My Current Training Plan

Okay, I just want to start off with this.  My wife and I usually have some type of green smoothie as part of our breakfast.  We've been giving our son, who's 19 months old, a little as well.  Sometimes he likes it and other times he doesn't.  Well this morning we had eggs and toast along with it and he was dipping his toast into his green smoothie--definitely more daring than I.  He was eating it, funny kid.

Alright, so I thought it would be good to tell you exactly what my training plan is currently and how I came to doing it.  So I started reading Daniels' Running Formula as I've mentioned in previous posts (What do Deepak Chopra, Jack Daniels and Jack Canfield all have in common? and I'm going to rest) and I realized that I was overtraining; pushing my body too hard.  I thought that as long as I was eating incredibly well, getting more than enough rest and thinking positive thoughts that I could push my body as hard as I wanted to and I would become incredible faster than normal.  Well it turns out that plan didn't work so well.  I was getting tired, my foot started to feel stress-fracturey. (Meaning like I felt a potential stress fracture coming on.  How could I even know this? You may be asking.  Well I had a stress fracture in both feet two years ago from going to fast, too soon, without a strong enough base of training and before I even saw a doctor and he confirmed it I was sure it was a stress fracture, but anyways...) So I felt like that, started reading the book, which then shifted my running, training paradigm.  

I calculate that in order to get where I want to be I need to peak around May.  That gives me around 36 weeks for training.  Daniels recommends to split the training into 4 phases.  The first phase is a relatively easy phase where all you're doing is easy and long runs.  You start out at a certain amount of mileage that you feel comfortable doing, and then if the amount is feeling easy/manageable then every 3 weeks you can increase 1 mile onto your weekly total for every workout session you're doing.  If that doesn't make sense, read my post on For the Beginner, Beginner: How to Get Started. So I had been doing 8-12 miles daily and I knew that I could semi-comfortably do two workouts of 3 miles a piece 5 days a weeks with a six-miler on Saturday morning.  36 miles each week.  In 3 weeks I'll bump that up by a maximum of 10 miles, we'll see when we get there.

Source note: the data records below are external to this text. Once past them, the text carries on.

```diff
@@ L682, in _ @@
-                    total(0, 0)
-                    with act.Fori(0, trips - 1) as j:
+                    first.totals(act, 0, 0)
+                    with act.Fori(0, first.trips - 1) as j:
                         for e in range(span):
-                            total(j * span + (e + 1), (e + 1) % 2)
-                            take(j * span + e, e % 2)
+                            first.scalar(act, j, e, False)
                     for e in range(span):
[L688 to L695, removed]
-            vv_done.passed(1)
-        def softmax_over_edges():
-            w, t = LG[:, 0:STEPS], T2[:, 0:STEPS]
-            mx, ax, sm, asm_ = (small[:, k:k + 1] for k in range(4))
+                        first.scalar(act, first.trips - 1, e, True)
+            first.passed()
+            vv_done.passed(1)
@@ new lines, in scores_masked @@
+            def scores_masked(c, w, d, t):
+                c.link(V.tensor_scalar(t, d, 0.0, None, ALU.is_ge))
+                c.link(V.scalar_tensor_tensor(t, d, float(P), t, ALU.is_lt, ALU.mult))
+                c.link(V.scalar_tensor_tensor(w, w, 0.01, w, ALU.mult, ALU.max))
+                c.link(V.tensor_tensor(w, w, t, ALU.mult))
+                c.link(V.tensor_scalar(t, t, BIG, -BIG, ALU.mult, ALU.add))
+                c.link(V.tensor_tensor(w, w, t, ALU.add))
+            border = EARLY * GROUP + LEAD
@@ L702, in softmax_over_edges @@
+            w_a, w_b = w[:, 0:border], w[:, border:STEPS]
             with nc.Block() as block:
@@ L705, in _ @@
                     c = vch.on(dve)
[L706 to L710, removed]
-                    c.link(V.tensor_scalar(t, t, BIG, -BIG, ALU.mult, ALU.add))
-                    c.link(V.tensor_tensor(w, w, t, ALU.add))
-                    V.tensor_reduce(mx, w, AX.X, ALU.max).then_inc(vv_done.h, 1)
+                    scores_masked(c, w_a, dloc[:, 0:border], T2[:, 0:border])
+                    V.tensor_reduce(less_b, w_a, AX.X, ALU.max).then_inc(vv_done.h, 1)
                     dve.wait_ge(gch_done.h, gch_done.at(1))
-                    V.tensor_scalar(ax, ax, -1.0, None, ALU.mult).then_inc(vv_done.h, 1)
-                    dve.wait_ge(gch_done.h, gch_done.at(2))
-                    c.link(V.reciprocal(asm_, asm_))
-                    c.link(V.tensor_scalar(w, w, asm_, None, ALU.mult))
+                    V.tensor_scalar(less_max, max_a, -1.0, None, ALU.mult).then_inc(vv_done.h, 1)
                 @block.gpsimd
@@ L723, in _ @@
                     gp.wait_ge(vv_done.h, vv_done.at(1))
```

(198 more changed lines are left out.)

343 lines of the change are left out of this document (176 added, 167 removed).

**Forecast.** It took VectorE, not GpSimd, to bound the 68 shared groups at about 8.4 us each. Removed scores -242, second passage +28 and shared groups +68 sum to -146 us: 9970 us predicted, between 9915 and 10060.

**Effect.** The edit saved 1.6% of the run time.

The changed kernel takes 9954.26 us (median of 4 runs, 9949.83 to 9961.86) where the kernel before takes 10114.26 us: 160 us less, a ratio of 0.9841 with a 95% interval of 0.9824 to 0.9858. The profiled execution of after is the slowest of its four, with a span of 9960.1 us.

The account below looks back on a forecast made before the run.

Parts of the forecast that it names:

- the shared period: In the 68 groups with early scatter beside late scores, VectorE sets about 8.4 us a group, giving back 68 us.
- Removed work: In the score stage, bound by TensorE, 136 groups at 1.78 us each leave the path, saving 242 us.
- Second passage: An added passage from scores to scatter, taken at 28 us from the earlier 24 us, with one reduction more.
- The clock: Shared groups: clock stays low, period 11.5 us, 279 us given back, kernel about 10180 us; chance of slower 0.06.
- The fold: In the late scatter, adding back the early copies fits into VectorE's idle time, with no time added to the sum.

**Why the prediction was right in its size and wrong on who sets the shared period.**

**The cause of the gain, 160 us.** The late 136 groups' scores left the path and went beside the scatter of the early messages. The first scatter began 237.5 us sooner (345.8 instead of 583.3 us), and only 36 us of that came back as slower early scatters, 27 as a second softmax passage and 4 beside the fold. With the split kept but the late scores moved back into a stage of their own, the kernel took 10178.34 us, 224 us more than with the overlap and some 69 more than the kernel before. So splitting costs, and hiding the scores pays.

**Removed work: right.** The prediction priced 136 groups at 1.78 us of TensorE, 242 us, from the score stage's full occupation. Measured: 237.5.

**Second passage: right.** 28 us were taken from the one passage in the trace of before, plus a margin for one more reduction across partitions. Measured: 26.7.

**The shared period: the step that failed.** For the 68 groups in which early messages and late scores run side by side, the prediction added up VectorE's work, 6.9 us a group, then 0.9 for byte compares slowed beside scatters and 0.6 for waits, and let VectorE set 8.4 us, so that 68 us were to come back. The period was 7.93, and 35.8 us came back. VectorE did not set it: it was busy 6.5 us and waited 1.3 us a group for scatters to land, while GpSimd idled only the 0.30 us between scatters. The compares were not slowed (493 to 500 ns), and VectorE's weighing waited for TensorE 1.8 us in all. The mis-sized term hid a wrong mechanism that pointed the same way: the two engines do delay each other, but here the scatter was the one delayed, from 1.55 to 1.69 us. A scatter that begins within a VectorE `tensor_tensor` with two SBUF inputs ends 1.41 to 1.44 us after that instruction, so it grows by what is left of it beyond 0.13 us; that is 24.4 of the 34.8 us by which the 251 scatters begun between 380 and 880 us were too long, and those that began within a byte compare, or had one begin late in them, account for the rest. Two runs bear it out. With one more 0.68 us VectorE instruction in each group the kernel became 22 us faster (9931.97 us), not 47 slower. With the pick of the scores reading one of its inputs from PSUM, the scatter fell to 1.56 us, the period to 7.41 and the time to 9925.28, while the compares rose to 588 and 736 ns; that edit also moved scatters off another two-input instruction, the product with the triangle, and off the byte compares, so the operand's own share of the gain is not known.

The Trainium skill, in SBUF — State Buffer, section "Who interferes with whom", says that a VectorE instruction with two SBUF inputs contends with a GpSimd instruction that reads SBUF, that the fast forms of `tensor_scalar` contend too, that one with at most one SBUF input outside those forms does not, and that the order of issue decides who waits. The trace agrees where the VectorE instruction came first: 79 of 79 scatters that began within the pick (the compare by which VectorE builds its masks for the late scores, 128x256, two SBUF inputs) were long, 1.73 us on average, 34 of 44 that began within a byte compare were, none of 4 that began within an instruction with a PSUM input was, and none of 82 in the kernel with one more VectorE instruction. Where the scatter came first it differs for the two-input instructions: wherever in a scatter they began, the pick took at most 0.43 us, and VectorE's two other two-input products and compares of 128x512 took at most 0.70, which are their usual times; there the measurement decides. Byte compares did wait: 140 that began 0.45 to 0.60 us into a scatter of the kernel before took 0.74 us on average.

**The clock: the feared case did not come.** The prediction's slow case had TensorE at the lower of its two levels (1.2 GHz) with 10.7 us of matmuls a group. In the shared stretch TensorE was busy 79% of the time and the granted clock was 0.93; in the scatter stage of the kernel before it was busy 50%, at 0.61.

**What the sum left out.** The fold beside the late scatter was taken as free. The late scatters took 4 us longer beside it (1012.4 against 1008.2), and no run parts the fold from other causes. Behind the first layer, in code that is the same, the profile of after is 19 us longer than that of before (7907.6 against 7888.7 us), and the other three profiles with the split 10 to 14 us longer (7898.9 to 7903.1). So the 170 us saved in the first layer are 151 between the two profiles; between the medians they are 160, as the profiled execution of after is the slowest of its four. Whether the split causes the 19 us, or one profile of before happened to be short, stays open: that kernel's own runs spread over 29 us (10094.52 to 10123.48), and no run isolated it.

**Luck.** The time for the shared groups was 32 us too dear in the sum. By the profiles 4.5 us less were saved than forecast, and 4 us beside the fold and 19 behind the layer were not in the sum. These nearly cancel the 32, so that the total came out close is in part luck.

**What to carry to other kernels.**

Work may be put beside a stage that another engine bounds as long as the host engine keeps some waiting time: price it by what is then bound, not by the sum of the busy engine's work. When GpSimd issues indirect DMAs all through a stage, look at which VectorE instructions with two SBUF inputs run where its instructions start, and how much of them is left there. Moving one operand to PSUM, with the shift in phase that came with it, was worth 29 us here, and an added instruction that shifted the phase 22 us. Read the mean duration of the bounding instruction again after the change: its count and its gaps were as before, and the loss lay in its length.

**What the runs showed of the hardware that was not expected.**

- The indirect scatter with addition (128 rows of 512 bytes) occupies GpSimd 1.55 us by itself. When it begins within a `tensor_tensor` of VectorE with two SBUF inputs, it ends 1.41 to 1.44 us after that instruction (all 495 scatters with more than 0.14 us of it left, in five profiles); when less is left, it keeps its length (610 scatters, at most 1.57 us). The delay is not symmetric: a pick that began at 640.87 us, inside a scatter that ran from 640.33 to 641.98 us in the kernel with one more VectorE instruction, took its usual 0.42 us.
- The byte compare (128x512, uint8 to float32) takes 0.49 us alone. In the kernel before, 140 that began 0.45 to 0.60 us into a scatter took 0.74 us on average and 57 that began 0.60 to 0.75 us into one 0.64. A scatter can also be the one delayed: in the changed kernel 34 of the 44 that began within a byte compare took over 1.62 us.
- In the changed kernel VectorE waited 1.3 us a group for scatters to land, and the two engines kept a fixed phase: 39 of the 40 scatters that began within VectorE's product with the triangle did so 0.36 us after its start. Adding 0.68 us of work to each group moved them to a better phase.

Now for all my runs I run at the same pace, for now, and that is the E pace of 7:38 per mile.  Based on my most recent time in the 5K of 17:38 I score about a 58 on Daniels' scoring system called VDOT.  He's got another page that then calculates according to the VDOT what the E pace (or Easy Pace) should be.  It also calculates what the tempo run pace should be, what the marathon pace should be, interval training pace for different distances and repetition training for different distances should be.  So I run 36 miles per week at 7:38 per mile.  I really want a GPS watch, but for now my system of MapMyRun.com with my good Timex watch is working fine--I just feel a little restricted that's all.  There's a little more as far as stretching and a circuit/plyometric/calisthenic workout, but I'll get to that tomorrow or something. Peace. 

1 comment:

  1. I may not post every time, but I will read and am interested to see how things go. Good Luck.